At the same time, the Kremlin may have decided, for the time being, to keep its hands off the Azerbaijan pipeline to Europe in order to foster the new understanding unfolding between Putin and George W, Bush (mentioned by us on Nov.7 further down this website).

Bush for his part is backing away from vying with Moscow over military and economic footholds in the Caucasian, Caspian and Central Asian regions.

The Kremlin is also facing a challenge on another front, Moscow sources report that Tehran, which accuses Moscow of seizing control over 90 percent of the Caspian region’s oil and gas exports and robbing Iran of its share, is getting its own back.

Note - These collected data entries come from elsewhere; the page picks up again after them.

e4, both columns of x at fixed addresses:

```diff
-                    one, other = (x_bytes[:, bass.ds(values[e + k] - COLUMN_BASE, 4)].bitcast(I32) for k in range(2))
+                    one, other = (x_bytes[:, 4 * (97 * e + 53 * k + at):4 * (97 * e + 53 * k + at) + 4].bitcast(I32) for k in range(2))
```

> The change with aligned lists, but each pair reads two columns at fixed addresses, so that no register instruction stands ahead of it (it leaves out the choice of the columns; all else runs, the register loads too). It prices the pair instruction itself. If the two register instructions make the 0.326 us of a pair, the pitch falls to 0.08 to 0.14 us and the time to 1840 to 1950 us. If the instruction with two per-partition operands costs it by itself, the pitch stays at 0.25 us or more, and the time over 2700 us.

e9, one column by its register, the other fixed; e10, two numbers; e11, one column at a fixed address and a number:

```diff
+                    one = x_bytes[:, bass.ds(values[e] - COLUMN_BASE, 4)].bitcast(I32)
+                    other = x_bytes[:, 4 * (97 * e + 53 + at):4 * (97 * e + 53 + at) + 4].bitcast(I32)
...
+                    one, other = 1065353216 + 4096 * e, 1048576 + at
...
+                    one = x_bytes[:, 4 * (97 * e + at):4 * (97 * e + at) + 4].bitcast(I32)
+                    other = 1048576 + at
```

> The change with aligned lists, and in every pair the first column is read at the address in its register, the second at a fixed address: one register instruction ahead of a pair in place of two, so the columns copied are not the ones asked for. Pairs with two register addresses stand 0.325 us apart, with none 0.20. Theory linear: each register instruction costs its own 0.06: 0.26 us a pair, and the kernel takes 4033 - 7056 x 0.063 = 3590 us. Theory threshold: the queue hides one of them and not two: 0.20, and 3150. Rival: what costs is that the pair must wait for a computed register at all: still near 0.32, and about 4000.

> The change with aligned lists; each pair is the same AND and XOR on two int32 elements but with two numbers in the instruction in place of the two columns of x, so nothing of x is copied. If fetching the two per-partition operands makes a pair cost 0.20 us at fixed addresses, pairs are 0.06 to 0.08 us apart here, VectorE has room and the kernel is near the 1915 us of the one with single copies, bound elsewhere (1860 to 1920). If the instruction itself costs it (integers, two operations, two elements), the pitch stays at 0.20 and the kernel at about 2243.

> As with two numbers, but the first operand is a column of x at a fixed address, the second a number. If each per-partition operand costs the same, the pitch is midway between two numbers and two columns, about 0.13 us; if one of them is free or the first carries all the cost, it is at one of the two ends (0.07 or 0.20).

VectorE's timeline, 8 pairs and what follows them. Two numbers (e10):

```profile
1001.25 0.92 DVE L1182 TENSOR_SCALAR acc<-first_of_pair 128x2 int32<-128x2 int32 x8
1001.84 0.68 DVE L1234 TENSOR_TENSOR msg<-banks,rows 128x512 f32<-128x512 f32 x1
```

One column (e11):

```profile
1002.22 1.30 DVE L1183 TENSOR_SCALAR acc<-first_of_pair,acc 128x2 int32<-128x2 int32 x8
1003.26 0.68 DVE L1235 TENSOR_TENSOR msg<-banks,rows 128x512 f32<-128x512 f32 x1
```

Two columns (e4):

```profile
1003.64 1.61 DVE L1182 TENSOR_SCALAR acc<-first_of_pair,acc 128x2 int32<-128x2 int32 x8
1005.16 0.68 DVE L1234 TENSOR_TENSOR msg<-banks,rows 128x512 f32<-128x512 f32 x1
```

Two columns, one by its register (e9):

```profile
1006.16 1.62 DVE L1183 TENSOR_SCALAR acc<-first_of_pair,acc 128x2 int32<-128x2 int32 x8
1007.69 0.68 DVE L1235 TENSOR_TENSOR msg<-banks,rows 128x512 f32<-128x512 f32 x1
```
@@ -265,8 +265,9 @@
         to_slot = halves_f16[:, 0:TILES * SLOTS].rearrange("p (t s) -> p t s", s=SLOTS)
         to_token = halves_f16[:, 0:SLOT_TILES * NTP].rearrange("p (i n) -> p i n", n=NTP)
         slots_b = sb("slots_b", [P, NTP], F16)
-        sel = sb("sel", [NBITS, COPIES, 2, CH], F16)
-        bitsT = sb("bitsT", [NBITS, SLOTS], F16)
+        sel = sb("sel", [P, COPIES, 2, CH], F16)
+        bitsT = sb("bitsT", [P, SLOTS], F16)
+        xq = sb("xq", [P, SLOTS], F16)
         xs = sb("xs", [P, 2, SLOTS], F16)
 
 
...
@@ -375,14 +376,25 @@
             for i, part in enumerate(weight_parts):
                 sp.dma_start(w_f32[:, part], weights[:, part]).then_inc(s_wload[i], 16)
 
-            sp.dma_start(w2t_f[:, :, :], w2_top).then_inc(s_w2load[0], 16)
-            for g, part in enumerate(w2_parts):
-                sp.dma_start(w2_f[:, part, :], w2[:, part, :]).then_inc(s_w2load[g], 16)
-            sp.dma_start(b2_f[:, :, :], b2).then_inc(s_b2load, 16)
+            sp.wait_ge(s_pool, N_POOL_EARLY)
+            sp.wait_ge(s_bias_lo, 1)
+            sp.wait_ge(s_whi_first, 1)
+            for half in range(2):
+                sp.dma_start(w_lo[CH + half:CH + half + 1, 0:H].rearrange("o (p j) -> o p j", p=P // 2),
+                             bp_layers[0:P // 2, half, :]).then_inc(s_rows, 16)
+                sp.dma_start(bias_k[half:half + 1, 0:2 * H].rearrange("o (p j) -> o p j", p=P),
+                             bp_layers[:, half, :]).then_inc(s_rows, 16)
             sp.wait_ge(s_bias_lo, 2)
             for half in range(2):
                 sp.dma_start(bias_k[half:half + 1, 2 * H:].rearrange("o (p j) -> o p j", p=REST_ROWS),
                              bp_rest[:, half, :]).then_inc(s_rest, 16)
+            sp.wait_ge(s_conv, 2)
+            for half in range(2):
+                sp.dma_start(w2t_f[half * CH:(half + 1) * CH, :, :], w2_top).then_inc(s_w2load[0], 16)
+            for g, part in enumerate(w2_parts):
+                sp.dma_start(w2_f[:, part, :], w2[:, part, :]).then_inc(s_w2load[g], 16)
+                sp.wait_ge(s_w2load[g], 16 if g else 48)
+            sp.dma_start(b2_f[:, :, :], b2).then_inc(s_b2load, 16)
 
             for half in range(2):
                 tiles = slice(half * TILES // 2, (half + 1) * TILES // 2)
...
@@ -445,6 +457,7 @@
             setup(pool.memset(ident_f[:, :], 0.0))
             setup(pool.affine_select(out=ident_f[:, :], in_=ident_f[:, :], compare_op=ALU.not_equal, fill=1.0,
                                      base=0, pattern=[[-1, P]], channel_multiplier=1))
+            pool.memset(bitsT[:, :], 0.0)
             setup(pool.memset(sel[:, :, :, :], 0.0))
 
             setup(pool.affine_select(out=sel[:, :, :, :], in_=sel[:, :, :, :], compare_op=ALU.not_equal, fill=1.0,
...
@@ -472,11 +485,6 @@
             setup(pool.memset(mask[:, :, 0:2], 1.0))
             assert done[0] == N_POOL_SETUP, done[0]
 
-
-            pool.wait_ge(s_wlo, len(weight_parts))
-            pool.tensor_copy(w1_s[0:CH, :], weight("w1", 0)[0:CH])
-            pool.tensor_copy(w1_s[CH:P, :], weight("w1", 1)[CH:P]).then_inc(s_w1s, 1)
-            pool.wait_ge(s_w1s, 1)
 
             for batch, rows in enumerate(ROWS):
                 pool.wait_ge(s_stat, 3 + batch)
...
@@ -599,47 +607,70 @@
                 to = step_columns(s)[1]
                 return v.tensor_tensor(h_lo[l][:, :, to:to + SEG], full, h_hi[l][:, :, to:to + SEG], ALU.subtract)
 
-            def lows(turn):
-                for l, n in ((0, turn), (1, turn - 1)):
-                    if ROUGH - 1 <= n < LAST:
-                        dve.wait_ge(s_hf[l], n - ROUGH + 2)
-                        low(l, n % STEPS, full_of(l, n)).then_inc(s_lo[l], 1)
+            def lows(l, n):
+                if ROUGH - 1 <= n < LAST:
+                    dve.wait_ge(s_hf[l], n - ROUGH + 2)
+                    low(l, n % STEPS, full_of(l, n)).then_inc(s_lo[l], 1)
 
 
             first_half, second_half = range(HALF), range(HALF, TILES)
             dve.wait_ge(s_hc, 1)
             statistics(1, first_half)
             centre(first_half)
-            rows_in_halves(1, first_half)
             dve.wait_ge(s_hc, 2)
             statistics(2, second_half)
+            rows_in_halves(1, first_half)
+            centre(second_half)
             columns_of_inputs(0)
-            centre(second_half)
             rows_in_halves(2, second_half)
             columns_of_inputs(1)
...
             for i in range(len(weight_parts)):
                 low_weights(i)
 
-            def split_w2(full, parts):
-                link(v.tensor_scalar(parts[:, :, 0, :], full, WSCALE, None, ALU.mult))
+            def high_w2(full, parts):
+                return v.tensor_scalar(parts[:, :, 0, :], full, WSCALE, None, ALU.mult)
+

The Iranians have embarked on a project which too aims at breaking the Russian grip on energy exports to Europe, while also gaining a lever of their own on the continent.

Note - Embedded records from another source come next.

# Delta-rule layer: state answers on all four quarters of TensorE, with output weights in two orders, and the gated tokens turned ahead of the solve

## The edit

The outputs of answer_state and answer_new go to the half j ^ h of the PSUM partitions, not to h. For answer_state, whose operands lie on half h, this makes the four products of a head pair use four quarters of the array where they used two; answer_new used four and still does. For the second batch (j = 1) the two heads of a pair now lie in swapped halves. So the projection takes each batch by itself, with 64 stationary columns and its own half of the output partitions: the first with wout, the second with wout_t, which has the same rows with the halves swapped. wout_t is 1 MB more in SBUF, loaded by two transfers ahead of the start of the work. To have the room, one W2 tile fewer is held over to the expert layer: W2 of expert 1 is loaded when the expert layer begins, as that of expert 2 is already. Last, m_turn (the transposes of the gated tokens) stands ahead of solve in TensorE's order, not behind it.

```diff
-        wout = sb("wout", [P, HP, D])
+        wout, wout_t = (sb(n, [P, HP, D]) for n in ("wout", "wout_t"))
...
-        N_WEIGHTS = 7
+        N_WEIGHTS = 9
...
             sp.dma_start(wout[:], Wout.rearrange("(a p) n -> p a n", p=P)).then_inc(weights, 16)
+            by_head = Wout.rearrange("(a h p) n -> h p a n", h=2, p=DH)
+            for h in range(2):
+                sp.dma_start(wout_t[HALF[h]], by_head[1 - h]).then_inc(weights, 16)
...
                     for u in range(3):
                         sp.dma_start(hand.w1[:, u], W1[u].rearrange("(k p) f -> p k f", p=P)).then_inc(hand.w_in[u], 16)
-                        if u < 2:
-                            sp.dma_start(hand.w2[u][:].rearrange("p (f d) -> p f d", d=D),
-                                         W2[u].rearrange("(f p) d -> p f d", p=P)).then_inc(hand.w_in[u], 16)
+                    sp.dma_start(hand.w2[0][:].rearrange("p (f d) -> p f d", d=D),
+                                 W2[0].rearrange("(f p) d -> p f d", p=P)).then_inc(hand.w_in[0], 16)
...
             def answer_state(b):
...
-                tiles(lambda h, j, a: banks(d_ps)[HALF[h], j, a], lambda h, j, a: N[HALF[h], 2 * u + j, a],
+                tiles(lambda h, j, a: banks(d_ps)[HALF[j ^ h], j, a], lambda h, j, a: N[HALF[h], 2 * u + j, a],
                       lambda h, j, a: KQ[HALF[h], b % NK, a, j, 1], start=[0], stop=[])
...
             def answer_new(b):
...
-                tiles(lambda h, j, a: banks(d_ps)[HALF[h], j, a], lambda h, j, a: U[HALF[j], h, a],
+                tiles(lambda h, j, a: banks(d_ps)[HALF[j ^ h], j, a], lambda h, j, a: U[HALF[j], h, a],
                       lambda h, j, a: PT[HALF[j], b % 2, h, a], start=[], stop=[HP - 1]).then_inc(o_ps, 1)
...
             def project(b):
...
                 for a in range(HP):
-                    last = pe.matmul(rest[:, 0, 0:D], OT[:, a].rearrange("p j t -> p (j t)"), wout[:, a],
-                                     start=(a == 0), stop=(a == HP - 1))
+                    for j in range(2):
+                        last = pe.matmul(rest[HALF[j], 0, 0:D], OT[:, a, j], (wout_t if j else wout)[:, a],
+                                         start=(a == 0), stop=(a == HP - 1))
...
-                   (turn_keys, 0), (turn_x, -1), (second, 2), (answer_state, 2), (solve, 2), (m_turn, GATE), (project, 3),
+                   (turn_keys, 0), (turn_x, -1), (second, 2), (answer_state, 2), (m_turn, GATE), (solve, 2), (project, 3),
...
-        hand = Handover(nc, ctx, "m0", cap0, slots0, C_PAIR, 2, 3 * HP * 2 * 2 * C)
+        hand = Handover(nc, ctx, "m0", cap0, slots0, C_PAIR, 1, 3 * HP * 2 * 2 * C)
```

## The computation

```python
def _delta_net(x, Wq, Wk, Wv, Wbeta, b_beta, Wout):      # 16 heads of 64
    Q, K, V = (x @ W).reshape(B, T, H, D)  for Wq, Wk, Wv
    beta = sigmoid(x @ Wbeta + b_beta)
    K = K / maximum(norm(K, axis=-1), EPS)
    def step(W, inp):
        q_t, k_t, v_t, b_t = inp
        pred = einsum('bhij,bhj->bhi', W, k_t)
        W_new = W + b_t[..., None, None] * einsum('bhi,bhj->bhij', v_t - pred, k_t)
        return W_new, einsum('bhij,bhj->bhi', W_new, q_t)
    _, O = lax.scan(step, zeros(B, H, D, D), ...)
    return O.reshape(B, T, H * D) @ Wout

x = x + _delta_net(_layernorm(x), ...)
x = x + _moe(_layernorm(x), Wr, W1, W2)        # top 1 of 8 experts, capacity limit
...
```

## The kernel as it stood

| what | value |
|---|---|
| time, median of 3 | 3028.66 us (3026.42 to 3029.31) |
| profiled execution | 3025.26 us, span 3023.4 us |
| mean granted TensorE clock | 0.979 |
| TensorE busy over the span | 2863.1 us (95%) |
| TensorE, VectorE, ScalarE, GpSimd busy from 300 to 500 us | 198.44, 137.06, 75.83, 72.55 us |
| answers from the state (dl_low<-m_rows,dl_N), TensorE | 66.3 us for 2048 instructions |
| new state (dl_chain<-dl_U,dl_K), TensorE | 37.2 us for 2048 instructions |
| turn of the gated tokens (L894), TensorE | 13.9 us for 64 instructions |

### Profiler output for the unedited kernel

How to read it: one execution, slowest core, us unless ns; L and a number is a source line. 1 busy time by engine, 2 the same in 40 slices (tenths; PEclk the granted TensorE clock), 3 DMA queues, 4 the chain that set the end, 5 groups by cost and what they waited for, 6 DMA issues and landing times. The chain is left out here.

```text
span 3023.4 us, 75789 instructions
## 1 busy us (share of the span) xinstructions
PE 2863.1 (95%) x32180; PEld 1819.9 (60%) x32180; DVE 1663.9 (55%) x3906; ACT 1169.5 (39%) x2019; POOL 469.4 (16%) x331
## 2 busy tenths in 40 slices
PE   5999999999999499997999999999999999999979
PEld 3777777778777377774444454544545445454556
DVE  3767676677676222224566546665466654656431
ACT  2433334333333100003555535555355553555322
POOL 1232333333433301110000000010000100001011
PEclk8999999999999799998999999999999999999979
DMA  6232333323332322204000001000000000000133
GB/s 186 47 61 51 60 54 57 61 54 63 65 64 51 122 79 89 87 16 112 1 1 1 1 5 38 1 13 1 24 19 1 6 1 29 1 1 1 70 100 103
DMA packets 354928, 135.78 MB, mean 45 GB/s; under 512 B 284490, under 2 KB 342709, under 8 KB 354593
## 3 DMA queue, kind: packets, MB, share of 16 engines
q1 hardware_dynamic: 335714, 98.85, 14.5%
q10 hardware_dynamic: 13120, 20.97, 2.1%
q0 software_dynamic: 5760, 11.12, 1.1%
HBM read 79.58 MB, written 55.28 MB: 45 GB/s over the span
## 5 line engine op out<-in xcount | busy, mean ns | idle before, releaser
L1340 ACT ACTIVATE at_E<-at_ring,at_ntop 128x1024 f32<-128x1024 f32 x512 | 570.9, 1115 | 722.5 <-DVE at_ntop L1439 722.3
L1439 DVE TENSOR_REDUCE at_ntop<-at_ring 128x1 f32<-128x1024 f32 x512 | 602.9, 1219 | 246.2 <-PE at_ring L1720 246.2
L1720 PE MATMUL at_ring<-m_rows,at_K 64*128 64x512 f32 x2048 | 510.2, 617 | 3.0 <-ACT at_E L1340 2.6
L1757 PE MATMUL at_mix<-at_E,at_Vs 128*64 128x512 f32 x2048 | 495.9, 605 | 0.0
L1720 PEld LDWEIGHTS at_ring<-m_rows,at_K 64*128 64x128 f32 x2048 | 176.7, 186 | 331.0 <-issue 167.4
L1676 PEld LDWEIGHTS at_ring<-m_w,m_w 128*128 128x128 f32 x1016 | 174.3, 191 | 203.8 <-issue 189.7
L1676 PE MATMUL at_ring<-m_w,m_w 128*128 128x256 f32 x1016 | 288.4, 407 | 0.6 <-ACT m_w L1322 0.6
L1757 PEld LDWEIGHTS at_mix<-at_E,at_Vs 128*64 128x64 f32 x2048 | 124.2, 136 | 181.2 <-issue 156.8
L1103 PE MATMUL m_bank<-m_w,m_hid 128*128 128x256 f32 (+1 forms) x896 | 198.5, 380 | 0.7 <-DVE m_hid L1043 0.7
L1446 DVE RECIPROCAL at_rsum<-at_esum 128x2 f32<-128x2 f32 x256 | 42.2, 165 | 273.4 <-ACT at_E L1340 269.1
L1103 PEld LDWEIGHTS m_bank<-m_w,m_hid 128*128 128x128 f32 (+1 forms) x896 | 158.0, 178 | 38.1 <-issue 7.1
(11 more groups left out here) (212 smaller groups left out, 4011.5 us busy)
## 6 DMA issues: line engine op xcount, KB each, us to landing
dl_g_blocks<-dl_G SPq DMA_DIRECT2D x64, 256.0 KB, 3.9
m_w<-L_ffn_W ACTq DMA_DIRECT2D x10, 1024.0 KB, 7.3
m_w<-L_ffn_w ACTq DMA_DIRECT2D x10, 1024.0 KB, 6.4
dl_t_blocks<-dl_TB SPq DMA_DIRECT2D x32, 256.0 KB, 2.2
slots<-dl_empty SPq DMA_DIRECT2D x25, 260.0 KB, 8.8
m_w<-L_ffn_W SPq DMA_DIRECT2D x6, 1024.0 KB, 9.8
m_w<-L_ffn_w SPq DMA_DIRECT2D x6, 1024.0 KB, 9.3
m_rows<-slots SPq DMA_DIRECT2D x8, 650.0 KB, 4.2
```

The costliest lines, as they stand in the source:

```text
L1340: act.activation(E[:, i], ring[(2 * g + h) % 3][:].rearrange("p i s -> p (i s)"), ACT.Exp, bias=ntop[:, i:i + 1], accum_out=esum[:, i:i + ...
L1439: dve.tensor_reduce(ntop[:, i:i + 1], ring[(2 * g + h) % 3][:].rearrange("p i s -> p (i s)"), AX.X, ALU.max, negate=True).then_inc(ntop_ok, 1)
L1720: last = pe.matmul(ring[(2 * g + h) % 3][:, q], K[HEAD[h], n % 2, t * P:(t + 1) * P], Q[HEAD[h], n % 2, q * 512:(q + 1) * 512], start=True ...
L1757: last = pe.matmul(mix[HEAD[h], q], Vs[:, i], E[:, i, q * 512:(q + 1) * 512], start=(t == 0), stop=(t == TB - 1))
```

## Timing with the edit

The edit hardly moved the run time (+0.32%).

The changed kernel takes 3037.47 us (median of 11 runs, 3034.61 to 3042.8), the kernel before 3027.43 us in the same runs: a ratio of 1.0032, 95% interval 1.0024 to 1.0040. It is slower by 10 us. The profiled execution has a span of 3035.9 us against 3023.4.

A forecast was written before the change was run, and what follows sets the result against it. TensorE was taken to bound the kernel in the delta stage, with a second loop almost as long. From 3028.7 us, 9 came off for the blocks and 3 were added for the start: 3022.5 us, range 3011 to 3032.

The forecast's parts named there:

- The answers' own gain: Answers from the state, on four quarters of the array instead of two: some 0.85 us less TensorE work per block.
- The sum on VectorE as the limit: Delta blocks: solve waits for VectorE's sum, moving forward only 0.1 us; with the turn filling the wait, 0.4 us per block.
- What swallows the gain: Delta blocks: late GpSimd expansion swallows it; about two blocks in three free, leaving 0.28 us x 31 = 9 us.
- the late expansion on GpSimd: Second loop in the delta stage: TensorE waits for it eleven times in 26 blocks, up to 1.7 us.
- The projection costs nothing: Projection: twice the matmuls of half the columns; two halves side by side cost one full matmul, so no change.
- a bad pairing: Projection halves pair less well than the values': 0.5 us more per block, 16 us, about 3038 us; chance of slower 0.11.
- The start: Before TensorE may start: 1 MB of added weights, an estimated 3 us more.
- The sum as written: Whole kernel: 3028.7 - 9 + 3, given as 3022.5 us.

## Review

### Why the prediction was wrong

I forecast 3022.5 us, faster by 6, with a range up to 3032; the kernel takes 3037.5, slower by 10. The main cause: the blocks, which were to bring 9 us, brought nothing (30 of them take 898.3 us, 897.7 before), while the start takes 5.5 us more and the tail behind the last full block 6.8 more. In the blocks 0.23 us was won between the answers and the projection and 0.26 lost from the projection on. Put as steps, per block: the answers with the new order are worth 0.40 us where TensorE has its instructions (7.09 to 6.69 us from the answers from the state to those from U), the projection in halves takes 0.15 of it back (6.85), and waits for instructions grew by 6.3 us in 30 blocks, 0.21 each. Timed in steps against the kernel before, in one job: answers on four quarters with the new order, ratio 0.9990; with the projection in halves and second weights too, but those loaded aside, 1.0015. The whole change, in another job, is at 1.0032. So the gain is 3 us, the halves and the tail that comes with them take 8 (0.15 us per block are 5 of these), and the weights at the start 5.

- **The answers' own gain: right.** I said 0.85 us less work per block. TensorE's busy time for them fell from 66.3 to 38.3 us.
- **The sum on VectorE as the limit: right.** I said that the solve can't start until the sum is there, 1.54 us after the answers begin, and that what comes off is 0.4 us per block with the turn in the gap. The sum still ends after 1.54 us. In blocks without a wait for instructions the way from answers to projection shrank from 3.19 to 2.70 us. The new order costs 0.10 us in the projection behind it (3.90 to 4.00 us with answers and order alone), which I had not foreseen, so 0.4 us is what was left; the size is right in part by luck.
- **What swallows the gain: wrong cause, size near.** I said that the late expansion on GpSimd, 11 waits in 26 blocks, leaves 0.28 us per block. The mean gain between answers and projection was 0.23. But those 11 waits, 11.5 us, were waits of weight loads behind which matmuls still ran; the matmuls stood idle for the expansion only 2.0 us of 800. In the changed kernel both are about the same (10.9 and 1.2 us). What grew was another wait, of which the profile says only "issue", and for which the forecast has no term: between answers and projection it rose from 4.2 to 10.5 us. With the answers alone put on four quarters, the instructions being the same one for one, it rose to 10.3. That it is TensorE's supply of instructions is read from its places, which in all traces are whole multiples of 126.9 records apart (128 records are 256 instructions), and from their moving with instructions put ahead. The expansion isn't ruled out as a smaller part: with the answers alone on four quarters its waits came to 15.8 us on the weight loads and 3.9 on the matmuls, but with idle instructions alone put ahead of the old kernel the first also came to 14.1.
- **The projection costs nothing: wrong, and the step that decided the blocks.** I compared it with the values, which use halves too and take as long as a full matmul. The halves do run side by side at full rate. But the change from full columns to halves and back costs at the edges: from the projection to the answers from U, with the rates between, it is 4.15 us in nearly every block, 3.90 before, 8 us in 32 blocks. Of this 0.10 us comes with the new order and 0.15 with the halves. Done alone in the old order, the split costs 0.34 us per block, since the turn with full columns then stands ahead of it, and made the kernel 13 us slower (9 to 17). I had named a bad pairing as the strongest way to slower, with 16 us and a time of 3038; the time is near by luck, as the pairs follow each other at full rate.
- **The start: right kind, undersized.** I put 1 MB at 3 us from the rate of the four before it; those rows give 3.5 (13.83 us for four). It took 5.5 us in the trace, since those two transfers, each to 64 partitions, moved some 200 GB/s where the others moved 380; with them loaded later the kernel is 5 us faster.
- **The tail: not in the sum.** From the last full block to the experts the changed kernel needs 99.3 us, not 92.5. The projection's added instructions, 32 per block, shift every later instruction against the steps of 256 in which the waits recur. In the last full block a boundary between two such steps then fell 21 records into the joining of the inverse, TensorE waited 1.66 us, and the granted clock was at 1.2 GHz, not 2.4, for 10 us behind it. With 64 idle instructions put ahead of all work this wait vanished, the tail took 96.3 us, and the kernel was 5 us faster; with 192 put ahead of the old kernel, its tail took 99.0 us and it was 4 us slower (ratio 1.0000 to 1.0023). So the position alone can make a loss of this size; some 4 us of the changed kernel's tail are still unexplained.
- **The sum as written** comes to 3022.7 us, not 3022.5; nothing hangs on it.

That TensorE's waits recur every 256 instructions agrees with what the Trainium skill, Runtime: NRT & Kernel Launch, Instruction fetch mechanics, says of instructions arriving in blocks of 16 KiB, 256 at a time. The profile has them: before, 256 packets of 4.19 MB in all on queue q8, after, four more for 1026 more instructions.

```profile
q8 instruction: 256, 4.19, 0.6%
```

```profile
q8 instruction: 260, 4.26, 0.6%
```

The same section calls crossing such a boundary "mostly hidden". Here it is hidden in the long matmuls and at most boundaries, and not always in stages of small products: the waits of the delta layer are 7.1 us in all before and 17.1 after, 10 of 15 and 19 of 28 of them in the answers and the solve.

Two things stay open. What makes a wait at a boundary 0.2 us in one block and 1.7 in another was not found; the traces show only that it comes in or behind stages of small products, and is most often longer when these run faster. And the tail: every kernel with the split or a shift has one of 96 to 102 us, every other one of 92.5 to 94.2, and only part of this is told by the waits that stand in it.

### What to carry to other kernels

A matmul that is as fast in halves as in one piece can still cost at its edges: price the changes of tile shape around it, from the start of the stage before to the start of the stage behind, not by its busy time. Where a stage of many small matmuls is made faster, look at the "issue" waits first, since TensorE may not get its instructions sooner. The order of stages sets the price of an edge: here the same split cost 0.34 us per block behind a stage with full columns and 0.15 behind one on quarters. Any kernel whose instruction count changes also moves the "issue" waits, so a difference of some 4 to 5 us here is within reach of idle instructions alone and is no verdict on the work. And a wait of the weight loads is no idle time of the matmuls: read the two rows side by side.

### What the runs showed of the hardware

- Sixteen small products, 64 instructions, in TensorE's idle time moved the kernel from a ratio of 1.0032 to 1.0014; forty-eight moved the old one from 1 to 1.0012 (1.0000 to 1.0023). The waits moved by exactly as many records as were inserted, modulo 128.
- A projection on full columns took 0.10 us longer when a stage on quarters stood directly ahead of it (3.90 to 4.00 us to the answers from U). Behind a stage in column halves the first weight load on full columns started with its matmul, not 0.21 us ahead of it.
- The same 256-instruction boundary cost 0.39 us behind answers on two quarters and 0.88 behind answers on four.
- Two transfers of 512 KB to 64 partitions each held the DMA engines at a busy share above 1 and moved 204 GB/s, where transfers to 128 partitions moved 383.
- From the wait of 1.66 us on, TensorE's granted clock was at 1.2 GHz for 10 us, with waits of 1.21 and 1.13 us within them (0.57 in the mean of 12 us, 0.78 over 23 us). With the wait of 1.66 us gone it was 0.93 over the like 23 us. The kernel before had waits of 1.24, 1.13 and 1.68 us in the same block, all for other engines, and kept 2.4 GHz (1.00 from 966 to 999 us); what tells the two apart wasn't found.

They have therefore propositioned the European Union with an offer of large quantities of natural gas to be carried through the projected Nabucco pipeline, which is planned to run from Azerbaijan to Austria via Turkey. Construction by an Austrian-led consortium will start next year and be completed by 2011, with an investment of some five million euros.

Moscow is furious over the Iranian initiative. Because its implementation would reduce Europe’s dependence on Russia for its natural gas needs. Germany, in particular, relies on Russia for a third of its gas requirements and consumption will increase. Russia’s European clients have felt deeply insecure since Moscow cut off energy supplies to Ukraine and Belarus, and have been casting about for alternative energy sources and supply routes.

Of course power struggles are common in the world of politics so also between the right and left hand of Russian President Vladimir Putin: Igor Sechin and Vladislav Surkov. The two men have been Putin's confidants and enforcers for years. With Putin, they form the core of true power in Moscow.

For most of the past five years they have also, been circling each other via their power bases- state oil firm Rosneft for Sechin, state natural gas firm Gazprom for Surkov- and attempting to strengthen their respective firms, whether at each other's expense or not. Yukos has been the largest casualty of this battle.

Rosneft's rivalry with Gazprom has landed the company in a dangerous financial situation. The company has about $9 billion of debt, nearly all of which is due within the next few months. Rosneft accumulated the debt during the battle to steal away pieces of Yukos before Gazprom bought them, and is now in financial trouble. Government taxes on oil extraction are designed to shuffle the windfall from high prices to the government, so even seeing oil prices north of $90 is not granting Rosneft appreciable financial help. The pressure is so heavy that Rosneft is now considering selling most of the former Yukos assets, but the only firms with the financial wherewithal to bid for them are either Gazprom-friendly, or Gazprom itself.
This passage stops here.